→ **What you will do**: Draw out every line with the word "packets" from the listing below.

→ **Dataset records**:

========================================

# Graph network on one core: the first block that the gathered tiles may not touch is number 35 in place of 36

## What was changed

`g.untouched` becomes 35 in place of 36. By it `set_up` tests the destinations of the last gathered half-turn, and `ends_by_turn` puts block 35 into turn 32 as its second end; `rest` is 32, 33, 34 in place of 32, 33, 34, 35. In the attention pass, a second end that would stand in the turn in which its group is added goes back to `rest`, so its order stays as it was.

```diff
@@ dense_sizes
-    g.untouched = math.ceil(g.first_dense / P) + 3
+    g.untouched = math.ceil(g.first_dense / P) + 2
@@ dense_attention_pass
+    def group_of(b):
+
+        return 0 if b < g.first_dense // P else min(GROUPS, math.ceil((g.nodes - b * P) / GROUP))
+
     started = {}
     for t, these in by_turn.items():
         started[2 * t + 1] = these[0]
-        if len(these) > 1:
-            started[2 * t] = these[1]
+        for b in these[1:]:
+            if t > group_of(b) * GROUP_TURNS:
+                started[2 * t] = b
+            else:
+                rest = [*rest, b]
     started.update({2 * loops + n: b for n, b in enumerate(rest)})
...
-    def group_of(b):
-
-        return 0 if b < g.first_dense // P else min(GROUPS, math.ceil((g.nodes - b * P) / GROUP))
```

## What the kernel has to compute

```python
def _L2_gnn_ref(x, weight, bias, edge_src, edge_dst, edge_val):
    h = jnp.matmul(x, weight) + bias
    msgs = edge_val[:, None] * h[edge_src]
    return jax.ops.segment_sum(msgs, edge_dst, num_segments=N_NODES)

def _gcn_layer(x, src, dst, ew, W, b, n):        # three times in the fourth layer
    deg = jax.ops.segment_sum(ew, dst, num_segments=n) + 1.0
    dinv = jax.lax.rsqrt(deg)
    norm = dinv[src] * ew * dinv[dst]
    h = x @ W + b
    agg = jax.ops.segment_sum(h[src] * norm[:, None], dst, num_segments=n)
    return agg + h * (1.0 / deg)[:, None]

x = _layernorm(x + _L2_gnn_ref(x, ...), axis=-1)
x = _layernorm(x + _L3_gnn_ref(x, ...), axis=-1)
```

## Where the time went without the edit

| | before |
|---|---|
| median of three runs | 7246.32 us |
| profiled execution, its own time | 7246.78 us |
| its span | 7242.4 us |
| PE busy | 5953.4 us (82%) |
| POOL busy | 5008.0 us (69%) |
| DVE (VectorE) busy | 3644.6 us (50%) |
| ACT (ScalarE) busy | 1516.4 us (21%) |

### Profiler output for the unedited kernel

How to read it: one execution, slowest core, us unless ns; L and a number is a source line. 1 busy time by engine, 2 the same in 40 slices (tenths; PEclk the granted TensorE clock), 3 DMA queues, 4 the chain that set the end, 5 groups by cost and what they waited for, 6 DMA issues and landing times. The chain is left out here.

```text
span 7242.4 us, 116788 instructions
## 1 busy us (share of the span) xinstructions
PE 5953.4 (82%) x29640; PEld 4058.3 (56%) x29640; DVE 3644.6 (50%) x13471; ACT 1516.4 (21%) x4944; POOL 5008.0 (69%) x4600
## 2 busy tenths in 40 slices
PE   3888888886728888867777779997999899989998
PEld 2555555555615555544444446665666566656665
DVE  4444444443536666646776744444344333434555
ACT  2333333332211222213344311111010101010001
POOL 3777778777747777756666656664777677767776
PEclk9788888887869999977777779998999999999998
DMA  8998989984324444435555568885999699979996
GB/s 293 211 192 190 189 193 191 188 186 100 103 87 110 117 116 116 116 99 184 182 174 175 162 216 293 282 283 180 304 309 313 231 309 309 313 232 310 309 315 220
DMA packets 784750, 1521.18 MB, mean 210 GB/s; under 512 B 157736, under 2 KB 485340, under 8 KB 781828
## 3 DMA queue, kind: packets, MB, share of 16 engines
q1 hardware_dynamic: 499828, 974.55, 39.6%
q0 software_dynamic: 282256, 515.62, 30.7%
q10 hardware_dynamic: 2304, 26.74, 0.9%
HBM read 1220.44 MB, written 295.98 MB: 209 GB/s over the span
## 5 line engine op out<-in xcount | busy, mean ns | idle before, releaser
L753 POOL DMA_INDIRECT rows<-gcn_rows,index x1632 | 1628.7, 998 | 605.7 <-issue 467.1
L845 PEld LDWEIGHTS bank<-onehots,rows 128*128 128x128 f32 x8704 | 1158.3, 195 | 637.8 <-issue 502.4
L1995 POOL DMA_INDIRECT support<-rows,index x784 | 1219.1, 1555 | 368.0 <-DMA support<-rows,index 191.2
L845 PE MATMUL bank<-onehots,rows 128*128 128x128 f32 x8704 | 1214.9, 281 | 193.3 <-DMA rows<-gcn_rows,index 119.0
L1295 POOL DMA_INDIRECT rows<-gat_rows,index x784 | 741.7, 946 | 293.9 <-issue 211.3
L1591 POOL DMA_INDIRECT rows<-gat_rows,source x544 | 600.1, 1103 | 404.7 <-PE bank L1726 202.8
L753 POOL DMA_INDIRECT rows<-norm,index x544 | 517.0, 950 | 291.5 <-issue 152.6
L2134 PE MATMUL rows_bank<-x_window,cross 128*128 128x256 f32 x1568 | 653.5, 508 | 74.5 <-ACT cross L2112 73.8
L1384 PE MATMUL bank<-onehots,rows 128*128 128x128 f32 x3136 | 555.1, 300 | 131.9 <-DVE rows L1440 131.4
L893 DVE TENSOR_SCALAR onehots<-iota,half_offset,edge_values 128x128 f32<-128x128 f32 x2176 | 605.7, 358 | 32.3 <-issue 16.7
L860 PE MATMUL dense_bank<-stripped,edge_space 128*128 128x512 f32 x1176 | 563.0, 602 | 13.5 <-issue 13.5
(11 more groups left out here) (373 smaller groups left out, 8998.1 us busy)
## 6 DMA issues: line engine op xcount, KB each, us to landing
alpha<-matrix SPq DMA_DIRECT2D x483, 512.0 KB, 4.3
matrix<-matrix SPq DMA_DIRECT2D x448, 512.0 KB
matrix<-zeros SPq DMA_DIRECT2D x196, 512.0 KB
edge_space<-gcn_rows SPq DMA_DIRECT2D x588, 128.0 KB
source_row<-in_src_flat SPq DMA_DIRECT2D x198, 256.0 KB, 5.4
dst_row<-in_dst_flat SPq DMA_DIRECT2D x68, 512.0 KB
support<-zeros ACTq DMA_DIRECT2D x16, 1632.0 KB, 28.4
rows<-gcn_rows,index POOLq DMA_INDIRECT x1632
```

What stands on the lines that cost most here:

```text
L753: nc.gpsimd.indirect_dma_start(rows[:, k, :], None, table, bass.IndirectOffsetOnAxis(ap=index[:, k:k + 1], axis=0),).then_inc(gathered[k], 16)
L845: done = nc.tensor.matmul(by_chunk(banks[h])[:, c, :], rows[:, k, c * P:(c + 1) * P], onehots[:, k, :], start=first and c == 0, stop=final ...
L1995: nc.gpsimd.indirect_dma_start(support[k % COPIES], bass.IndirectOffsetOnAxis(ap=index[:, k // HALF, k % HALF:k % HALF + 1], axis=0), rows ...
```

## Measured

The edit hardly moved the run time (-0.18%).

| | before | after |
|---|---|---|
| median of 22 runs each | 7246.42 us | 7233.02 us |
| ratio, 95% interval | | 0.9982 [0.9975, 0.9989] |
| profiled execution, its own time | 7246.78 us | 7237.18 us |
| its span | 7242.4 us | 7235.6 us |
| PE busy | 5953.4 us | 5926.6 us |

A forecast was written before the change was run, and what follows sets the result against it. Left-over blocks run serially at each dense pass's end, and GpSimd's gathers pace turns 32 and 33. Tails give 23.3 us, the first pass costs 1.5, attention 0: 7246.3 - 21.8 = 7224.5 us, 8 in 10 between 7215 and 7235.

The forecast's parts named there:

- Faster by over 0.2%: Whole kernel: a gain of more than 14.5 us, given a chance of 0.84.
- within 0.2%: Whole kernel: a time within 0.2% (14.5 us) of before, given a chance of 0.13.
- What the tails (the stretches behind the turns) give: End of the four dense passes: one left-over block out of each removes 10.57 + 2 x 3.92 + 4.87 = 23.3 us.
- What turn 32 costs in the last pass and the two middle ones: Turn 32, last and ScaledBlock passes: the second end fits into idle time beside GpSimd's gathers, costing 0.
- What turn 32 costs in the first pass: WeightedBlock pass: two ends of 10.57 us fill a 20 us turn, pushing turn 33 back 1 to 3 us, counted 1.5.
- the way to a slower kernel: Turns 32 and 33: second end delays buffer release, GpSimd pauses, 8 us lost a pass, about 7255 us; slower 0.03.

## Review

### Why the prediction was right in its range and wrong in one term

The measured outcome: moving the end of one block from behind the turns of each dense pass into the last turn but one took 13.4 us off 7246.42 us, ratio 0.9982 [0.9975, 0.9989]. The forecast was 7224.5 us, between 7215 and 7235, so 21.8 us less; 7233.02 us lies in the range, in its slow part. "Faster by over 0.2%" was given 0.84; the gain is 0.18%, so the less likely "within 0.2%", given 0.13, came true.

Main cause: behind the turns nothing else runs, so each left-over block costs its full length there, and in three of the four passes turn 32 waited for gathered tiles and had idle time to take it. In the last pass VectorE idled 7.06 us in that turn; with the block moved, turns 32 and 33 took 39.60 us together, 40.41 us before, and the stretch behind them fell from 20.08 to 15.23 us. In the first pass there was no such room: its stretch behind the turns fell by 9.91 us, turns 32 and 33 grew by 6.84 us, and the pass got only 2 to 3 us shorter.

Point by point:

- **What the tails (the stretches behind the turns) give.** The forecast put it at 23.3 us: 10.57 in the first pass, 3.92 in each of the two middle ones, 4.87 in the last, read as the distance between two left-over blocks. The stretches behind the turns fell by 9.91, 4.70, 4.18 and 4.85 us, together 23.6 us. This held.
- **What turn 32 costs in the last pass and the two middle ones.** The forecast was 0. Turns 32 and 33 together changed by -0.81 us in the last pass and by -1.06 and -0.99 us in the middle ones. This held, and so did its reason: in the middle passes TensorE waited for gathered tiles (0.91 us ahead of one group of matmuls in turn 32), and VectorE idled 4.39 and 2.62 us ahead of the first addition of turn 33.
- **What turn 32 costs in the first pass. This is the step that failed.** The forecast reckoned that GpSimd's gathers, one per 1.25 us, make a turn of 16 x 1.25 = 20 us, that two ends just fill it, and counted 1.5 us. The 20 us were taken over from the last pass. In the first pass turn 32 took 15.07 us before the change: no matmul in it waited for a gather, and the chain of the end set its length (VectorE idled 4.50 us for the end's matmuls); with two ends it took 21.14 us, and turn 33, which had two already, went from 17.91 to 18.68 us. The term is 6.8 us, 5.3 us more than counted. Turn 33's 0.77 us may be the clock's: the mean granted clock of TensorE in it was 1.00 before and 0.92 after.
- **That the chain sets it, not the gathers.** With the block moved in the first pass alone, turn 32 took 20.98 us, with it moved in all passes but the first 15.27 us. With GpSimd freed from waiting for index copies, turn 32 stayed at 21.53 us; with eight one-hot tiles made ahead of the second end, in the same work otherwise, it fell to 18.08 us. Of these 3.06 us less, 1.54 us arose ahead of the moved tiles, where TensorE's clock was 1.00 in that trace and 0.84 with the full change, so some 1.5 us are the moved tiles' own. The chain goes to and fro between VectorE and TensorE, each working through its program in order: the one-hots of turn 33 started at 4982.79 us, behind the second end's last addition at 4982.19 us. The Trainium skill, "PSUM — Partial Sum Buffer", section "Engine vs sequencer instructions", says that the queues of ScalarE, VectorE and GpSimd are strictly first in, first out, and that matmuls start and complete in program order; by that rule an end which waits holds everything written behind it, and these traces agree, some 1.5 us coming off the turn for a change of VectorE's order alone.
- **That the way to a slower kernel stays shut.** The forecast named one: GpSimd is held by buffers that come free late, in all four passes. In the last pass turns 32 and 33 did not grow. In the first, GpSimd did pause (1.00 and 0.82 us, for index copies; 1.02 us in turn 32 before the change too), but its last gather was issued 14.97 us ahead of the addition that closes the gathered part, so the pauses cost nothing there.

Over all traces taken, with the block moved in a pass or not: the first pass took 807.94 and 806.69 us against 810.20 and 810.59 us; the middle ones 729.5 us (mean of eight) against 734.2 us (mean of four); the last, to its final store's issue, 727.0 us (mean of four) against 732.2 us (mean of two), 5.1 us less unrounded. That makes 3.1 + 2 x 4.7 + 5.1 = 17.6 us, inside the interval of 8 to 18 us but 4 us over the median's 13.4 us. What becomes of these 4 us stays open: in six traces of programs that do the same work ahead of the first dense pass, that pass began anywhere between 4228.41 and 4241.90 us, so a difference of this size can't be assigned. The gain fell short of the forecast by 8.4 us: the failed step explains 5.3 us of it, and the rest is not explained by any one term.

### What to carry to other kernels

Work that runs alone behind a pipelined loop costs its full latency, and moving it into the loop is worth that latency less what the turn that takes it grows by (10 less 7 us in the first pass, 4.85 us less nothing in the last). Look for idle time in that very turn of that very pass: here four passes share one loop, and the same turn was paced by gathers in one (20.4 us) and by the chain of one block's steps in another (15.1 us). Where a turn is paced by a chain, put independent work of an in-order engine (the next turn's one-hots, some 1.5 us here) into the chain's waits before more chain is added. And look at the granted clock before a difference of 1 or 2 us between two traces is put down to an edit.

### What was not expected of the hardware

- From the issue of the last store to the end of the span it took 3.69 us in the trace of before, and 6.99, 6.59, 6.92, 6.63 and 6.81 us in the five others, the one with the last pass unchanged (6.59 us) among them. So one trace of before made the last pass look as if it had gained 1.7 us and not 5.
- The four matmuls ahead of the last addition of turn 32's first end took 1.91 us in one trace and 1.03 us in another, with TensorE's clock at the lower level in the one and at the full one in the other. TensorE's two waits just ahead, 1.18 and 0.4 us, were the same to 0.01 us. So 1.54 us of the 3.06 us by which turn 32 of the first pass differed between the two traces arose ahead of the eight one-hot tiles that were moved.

========================================

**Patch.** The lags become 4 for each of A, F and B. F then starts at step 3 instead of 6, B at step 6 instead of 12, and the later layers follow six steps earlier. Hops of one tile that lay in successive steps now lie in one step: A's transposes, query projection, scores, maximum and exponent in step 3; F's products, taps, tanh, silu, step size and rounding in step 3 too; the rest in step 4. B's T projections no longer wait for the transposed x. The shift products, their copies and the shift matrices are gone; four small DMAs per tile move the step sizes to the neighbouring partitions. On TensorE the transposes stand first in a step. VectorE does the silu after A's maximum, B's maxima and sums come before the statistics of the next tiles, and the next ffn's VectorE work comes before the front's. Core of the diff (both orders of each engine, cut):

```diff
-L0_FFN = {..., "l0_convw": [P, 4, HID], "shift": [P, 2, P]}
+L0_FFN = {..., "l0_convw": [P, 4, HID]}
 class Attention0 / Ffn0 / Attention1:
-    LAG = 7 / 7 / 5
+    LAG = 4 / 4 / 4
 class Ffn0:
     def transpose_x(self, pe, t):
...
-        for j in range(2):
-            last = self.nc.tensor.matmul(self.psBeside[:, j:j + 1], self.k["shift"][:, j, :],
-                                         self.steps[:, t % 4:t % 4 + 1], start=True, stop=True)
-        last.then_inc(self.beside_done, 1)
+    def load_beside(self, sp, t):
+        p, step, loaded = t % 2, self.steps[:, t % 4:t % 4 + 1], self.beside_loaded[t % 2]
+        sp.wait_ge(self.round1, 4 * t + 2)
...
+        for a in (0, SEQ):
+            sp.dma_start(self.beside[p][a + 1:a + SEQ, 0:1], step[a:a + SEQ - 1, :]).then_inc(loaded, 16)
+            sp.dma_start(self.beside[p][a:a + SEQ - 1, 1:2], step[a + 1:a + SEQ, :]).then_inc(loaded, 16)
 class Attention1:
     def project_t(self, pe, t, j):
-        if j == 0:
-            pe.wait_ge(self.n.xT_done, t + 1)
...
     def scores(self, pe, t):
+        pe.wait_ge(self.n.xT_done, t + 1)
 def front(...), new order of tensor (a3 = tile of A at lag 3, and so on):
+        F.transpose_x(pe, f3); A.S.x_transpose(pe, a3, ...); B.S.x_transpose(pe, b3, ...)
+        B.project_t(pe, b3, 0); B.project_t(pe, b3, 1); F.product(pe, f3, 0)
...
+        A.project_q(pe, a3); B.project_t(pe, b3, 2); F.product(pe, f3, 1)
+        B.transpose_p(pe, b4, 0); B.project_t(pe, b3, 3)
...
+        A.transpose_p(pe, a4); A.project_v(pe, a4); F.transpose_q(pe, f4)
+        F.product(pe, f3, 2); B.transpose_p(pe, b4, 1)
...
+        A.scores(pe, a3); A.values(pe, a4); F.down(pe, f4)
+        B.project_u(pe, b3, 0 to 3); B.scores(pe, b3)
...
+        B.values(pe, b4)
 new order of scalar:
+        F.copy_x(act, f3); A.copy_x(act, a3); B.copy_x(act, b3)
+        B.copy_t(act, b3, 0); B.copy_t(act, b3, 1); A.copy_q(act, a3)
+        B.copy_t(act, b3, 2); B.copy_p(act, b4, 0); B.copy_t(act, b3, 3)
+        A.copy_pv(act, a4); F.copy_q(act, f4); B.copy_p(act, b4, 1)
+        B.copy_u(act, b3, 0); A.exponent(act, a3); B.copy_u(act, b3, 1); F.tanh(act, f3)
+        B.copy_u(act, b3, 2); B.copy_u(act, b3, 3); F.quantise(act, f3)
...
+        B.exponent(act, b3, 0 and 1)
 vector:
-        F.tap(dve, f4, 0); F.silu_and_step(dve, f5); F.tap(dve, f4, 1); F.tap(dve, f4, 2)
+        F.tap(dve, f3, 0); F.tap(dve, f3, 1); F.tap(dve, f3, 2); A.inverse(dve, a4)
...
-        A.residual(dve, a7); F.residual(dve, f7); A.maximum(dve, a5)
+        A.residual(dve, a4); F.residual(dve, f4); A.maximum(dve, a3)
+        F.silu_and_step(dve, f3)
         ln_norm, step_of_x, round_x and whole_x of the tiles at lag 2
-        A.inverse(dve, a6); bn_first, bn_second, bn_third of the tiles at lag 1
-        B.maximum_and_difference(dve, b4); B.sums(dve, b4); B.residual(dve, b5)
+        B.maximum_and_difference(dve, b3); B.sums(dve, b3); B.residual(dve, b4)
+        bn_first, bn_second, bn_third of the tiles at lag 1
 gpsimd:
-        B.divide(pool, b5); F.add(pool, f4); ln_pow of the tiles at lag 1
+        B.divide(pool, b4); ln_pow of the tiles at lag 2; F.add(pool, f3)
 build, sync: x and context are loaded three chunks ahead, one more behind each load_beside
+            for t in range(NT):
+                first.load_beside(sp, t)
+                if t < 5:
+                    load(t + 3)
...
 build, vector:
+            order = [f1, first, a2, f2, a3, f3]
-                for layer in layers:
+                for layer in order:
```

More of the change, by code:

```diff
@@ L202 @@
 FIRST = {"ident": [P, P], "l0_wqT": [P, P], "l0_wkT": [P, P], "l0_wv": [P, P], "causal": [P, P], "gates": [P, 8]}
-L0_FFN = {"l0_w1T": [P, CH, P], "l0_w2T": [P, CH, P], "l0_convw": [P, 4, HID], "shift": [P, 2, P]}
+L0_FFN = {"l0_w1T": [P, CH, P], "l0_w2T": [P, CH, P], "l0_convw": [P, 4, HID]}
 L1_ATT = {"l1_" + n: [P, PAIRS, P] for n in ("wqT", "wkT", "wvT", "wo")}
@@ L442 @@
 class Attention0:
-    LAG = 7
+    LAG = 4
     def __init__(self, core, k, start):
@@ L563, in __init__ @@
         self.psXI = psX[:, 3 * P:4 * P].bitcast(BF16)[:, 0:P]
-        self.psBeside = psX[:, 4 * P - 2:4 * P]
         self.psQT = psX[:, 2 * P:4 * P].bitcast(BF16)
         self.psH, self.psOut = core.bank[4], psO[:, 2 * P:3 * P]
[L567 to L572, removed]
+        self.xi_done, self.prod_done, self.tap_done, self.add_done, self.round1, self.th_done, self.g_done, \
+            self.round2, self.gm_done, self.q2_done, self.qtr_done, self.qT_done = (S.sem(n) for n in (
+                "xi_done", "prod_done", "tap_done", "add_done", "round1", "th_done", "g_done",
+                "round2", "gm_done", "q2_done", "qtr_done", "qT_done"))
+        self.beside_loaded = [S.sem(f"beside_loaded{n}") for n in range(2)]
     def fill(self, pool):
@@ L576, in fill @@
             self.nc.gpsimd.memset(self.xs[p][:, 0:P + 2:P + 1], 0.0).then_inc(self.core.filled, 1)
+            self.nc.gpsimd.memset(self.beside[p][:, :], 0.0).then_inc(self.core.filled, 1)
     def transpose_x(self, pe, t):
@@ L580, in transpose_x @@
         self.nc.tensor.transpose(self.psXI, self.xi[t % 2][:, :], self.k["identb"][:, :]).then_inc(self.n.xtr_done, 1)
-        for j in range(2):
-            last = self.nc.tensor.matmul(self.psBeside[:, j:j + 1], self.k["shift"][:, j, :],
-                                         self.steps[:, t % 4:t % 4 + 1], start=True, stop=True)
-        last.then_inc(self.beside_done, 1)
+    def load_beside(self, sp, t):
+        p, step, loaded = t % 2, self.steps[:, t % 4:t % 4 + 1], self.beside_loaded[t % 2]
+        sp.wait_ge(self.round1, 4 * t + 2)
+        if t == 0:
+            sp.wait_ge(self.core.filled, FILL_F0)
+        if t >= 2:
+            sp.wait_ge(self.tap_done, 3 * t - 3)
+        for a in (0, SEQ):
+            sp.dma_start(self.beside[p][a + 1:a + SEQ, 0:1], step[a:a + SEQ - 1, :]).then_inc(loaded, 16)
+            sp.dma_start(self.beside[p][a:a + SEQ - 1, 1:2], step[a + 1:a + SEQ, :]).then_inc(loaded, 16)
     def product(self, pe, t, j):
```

========================================

→ **Finished task**:
DMA packets 784750, 1521.18 MB, mean 210 GB/s; under 512 B 157736, under 2 KB 485340, under 8 KB 781828
## 3 DMA queue, kind: packets, MB, share of 16 engines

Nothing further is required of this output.